A breath is a conscious break from constant engagement in teaching and learning.  Why take a breath?  These are a few of the cogent reasons.

  • The whole child needs time for schooling and time away from schooling.  Consider all the interests and needs a growing child displays.  Time is the vehicle for these interests and needs to be addressed.  If schooling consumes a child’s time, then the whole child cannot grow properly.
  • Learning requires time for conscious intellectual digestion and skill exploration.  That time is a recess from the constant spigot of instruction and the opportunity for conscious and unconscious thinking about and mulling over what has been learned.  Short term memory requires 7-10 repetitions of a fact or a concept before it sticks.  Long-term memory requires 17-20 reps.  Many of these repetitions do not take place in class time, but in a child’s reflective thinking.  Children don’t stop thinking about and trying out the things they learn.  They need time away from teaching to learn what they have been taught.
  • Learning fatigue is a reality.  Being consciously engaged in on-screen learning is hard work.  Focusing on a screen or screens for a length of time, although it is not physical movement, is tiring because of its rigidity and lack of movement.  Fatigued children do not learn efficiently.
  • Attending school is a child’s conscious decision in remote education.  And, not attending also is a conscious decision. With a click, a child can turn off the screen and be absent.  Work with a child to make time off the right time off.

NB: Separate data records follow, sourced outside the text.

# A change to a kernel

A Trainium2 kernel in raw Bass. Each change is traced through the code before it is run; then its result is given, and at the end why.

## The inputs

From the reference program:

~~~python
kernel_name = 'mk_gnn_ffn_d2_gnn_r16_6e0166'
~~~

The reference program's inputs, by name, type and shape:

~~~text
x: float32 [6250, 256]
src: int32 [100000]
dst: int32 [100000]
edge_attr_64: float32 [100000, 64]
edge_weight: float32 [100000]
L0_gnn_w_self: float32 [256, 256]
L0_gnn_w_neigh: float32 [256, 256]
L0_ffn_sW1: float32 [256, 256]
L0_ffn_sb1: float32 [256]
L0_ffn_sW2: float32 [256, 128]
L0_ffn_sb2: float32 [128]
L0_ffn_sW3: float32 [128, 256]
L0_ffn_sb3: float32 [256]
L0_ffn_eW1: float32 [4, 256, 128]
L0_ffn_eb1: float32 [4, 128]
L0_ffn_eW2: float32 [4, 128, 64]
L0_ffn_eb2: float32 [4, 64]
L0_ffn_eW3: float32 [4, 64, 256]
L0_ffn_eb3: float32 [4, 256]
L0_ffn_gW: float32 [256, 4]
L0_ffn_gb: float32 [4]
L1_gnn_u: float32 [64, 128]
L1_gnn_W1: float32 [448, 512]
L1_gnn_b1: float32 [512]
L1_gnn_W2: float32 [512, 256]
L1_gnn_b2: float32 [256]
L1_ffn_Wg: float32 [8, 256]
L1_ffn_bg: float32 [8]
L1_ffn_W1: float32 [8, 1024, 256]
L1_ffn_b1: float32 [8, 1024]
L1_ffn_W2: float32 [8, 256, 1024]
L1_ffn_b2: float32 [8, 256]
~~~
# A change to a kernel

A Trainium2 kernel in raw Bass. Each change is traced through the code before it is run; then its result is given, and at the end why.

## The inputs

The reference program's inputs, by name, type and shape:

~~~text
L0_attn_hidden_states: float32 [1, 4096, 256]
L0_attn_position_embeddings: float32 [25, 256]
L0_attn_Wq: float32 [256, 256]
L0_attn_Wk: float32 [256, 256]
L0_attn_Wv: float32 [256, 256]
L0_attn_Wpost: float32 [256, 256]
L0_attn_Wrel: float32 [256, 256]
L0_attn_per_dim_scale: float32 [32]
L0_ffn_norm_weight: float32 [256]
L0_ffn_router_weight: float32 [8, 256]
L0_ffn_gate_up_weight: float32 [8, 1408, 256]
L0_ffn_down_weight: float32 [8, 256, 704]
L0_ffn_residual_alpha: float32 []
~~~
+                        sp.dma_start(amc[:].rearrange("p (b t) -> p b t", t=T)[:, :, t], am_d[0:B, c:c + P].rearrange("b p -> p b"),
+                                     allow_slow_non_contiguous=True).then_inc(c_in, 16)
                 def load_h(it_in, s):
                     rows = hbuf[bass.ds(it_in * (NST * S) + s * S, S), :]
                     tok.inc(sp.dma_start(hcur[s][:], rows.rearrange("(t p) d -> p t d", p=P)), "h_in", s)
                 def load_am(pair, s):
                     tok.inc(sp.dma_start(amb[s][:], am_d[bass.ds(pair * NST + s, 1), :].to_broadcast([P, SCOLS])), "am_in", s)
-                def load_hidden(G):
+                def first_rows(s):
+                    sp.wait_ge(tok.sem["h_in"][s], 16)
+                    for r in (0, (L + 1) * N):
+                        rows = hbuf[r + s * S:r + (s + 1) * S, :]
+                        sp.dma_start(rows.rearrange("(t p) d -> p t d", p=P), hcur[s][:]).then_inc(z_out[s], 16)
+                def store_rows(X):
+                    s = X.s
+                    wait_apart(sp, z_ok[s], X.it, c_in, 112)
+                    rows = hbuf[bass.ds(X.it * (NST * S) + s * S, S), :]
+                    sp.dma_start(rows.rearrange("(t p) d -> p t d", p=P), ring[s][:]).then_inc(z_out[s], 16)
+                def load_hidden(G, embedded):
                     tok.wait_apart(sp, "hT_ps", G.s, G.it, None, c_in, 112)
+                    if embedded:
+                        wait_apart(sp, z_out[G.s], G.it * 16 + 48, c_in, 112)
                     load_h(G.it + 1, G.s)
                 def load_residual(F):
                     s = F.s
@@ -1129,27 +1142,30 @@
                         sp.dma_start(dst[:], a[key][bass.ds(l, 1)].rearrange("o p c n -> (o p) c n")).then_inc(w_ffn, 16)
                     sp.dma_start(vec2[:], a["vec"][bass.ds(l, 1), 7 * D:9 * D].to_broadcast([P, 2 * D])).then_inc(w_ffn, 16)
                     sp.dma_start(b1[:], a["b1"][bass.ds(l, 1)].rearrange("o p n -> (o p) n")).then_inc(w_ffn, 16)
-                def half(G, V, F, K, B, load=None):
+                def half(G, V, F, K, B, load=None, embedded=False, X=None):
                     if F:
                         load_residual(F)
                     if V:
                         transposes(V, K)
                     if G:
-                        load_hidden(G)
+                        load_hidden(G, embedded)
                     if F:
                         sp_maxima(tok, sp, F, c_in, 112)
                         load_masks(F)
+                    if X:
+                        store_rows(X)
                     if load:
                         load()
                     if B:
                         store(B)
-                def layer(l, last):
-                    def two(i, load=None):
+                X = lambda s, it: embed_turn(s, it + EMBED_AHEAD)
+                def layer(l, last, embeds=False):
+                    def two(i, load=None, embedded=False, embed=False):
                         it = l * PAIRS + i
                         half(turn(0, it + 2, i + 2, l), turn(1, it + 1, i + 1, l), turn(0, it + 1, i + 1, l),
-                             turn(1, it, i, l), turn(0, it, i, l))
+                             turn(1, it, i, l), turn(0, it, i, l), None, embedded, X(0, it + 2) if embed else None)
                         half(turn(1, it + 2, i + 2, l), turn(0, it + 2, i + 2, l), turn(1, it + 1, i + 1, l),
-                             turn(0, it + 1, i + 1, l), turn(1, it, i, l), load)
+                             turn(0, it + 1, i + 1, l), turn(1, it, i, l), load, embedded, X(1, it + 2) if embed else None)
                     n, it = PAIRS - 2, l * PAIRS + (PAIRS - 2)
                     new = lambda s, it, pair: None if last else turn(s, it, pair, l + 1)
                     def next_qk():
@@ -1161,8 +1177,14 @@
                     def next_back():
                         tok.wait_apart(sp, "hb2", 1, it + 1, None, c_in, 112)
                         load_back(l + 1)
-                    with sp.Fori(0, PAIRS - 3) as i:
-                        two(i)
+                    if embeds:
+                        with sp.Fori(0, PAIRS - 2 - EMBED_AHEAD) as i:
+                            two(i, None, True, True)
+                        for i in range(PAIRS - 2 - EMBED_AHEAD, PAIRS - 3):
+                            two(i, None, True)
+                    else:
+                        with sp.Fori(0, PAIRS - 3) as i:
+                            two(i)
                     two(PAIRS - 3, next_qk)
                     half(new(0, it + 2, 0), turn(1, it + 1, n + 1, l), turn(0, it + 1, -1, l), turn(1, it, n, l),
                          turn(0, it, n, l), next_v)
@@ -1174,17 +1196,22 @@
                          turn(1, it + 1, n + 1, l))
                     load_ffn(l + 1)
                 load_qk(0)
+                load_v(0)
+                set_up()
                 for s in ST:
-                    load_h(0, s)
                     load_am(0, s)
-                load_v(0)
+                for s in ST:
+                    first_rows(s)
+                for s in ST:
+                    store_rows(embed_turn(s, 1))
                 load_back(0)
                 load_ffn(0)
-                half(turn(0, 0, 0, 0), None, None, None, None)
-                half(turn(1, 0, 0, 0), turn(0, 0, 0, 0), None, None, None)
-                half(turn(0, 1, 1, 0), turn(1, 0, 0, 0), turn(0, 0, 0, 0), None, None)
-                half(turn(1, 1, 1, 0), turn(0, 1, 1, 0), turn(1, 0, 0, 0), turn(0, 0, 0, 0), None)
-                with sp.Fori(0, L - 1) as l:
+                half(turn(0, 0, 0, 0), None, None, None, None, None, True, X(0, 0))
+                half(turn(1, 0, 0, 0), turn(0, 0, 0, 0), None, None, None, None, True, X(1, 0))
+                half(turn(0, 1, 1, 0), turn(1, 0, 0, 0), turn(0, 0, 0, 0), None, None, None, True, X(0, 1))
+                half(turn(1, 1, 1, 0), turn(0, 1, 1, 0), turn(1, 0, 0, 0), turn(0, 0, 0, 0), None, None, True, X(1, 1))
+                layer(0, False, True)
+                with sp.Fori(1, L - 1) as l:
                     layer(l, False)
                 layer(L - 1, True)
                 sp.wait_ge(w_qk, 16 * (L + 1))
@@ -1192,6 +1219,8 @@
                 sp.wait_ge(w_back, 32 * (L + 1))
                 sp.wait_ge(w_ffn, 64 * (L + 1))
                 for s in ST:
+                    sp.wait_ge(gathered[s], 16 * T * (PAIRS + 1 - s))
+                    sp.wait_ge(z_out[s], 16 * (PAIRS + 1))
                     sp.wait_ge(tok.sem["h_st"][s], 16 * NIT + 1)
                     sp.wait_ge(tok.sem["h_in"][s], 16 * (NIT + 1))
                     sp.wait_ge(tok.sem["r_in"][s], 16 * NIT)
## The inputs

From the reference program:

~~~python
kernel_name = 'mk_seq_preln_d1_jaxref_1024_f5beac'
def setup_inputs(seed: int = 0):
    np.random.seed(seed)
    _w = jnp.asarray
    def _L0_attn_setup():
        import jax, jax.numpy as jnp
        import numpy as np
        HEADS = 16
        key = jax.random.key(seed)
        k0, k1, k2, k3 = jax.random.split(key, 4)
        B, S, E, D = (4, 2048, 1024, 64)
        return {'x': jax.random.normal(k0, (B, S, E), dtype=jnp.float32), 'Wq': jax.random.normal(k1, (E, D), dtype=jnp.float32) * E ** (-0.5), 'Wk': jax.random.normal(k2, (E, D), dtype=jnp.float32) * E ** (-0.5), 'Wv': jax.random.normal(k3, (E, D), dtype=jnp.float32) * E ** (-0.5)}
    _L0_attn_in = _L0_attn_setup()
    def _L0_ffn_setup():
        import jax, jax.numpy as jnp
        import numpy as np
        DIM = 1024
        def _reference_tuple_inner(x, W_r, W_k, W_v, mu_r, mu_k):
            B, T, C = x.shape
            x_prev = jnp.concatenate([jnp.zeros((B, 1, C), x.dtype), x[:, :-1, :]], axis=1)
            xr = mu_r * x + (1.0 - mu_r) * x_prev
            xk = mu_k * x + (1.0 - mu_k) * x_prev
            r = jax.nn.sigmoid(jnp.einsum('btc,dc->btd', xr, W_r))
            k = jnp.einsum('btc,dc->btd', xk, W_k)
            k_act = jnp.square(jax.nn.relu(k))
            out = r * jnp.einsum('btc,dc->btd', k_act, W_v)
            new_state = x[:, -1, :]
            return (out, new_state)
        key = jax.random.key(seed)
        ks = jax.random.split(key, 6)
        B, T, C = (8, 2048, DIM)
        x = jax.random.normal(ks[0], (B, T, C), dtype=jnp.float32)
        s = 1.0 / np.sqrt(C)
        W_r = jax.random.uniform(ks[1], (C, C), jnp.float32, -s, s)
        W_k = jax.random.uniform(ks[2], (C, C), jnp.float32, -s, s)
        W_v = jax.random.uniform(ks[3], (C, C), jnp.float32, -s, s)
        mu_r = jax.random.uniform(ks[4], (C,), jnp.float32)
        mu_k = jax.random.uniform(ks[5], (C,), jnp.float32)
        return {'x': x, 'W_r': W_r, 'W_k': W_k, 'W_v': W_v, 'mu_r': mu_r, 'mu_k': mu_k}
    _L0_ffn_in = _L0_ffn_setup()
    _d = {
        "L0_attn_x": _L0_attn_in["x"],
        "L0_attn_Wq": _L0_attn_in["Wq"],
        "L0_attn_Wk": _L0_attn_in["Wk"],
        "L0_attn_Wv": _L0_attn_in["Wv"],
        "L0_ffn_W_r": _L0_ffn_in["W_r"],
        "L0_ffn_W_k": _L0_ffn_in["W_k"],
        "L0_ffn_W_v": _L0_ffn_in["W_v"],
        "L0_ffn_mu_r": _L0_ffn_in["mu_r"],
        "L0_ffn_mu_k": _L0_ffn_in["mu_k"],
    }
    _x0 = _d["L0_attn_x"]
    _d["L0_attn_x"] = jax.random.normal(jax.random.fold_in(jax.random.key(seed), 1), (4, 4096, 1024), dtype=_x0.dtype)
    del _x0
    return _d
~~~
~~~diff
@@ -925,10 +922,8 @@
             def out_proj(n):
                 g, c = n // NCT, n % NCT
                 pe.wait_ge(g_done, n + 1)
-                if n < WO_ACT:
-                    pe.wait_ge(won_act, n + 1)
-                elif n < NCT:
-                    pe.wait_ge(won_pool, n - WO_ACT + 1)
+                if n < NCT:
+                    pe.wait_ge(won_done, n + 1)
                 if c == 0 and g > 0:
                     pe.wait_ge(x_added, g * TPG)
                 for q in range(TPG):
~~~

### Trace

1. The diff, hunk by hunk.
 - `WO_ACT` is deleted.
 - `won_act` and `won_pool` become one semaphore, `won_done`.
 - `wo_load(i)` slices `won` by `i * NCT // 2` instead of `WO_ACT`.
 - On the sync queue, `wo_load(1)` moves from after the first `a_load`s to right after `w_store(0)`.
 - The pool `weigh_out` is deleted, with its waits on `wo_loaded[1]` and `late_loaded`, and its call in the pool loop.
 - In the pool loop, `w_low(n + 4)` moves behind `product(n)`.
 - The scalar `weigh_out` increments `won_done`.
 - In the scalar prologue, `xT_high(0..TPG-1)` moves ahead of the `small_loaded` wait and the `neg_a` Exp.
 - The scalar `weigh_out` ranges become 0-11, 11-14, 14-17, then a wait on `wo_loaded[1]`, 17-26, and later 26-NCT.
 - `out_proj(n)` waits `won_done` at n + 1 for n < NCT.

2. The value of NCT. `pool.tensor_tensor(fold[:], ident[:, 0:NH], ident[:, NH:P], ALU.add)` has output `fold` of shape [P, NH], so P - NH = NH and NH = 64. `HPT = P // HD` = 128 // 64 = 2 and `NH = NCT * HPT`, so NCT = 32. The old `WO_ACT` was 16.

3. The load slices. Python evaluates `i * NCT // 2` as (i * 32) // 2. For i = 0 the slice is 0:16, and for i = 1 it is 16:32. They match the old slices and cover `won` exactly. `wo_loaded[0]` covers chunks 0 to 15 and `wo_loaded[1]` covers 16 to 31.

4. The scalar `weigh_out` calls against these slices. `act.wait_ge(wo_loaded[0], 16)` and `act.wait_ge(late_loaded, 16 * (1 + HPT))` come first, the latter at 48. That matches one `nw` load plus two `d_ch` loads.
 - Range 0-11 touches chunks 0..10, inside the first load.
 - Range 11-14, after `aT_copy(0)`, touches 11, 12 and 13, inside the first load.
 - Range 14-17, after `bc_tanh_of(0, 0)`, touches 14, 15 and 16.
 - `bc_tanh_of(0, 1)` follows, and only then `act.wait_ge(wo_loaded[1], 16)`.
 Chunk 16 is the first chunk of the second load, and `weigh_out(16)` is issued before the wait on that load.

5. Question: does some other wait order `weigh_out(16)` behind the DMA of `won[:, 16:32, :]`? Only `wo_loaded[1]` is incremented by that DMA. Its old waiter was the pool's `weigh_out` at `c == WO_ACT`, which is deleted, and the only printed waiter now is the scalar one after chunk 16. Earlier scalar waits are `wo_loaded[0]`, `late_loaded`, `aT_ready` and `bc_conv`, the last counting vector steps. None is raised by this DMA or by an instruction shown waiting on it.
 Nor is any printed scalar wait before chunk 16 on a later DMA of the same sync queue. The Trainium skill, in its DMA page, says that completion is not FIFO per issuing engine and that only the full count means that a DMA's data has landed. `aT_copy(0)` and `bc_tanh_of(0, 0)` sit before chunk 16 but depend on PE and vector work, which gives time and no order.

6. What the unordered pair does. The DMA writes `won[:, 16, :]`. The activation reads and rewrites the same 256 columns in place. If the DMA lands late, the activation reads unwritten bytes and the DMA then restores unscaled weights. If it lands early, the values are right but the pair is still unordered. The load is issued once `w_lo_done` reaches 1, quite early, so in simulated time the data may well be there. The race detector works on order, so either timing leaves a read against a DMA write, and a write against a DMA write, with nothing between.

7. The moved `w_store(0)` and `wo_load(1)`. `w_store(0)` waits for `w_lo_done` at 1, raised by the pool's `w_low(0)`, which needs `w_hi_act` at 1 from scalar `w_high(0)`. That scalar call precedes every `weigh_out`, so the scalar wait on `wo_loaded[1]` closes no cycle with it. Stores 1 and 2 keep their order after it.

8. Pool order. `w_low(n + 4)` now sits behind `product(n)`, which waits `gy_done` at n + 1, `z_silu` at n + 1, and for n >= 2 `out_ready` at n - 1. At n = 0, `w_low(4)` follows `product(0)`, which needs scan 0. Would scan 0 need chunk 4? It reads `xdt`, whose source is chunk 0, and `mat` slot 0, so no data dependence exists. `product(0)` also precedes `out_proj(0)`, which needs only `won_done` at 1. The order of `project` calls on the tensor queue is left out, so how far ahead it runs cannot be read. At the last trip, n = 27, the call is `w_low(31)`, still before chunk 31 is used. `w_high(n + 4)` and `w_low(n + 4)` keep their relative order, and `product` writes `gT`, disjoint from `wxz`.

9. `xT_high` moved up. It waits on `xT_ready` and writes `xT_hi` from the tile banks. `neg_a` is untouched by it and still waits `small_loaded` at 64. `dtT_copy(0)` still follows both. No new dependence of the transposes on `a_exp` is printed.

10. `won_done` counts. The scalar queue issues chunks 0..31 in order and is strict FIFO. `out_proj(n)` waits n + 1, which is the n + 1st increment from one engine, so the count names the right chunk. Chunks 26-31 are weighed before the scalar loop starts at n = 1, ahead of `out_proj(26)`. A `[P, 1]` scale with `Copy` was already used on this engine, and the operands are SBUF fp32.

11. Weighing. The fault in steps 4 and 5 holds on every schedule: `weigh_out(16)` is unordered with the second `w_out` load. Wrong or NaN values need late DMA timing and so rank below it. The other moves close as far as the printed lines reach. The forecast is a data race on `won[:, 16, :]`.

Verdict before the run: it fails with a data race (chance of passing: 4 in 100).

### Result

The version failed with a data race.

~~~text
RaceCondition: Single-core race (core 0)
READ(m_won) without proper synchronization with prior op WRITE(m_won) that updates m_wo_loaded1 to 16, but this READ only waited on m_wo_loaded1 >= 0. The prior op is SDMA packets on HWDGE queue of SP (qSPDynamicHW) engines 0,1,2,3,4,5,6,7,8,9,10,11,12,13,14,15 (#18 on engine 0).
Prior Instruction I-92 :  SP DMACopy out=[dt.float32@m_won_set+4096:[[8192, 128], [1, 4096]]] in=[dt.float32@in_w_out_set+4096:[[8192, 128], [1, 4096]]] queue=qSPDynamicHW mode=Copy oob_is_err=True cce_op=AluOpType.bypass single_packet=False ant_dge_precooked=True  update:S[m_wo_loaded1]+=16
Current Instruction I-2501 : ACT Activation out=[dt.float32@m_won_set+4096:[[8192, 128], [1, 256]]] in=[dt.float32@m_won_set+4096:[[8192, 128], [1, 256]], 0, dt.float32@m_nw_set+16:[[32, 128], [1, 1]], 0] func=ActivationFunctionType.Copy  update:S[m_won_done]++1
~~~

Stop the teaching and breathe.  It is a healthy thing to do.

A breath taking looks like this.

Create a school day without any new instruction.  Stop the teaching and catch up.  Why is that when a line of cars travels in a caravan, the last car drives at a higher speed than the lead car?  Every hesitation in the speed of each car in the caravan is exaggerated for the last car in line.  The gaps grow and more speed is required to catch up.  Consider a constant stream of instruction as a caravan.  We need to stop teaching and attend to the last children in the learning line.  Is each of these children confident enough in their learning to continue the journey forward?  It takes time to catch up.  Catching up is highly individualized and it takes time to measure what each individual requires to get caught up.  Catching  up requires the right teacher questions to establish how a child will catch up.  Catching up takes time to unlearn and learn correctly.  Catching up results in a confident and solid learning for all children.  Effective teaching works best when all children are ready to learn and why wouldn’t we take a breath to ensure their readiness?

A time of the school day with no new instruction.  Take a break every day from the constant streaming.  It could be the proverbial one-hour lunch break.  Shut off the screens and enjoy a time away for eating.  In school, lunch is a finite number of minutes pinched by the time it takes to get to the cafeteria, get a lunch, and get back to class.  For elementary children, lunch is a compromise with noontime recess.  These pinches are not at play for at-home children, so eliminate them also for in-school children.  Lunch and free time!  What an idea. 

It could be a real recess for standing up, walking away, and moving. Tell at-home children to go outdoors and take a safe walk.  Take in-school children for a walk around the school campus or several laps of the school hallways.  Get the blood stirring.  This is not a PE class, but relaxing recreation, a social walk, a time away.

Stop the teaching – for a moment.  Breathe.  Allow the whole child to breathe.  Assure that all children are caught up and ready for their next learning.  Now, everyone, breathe deeply.  And, again.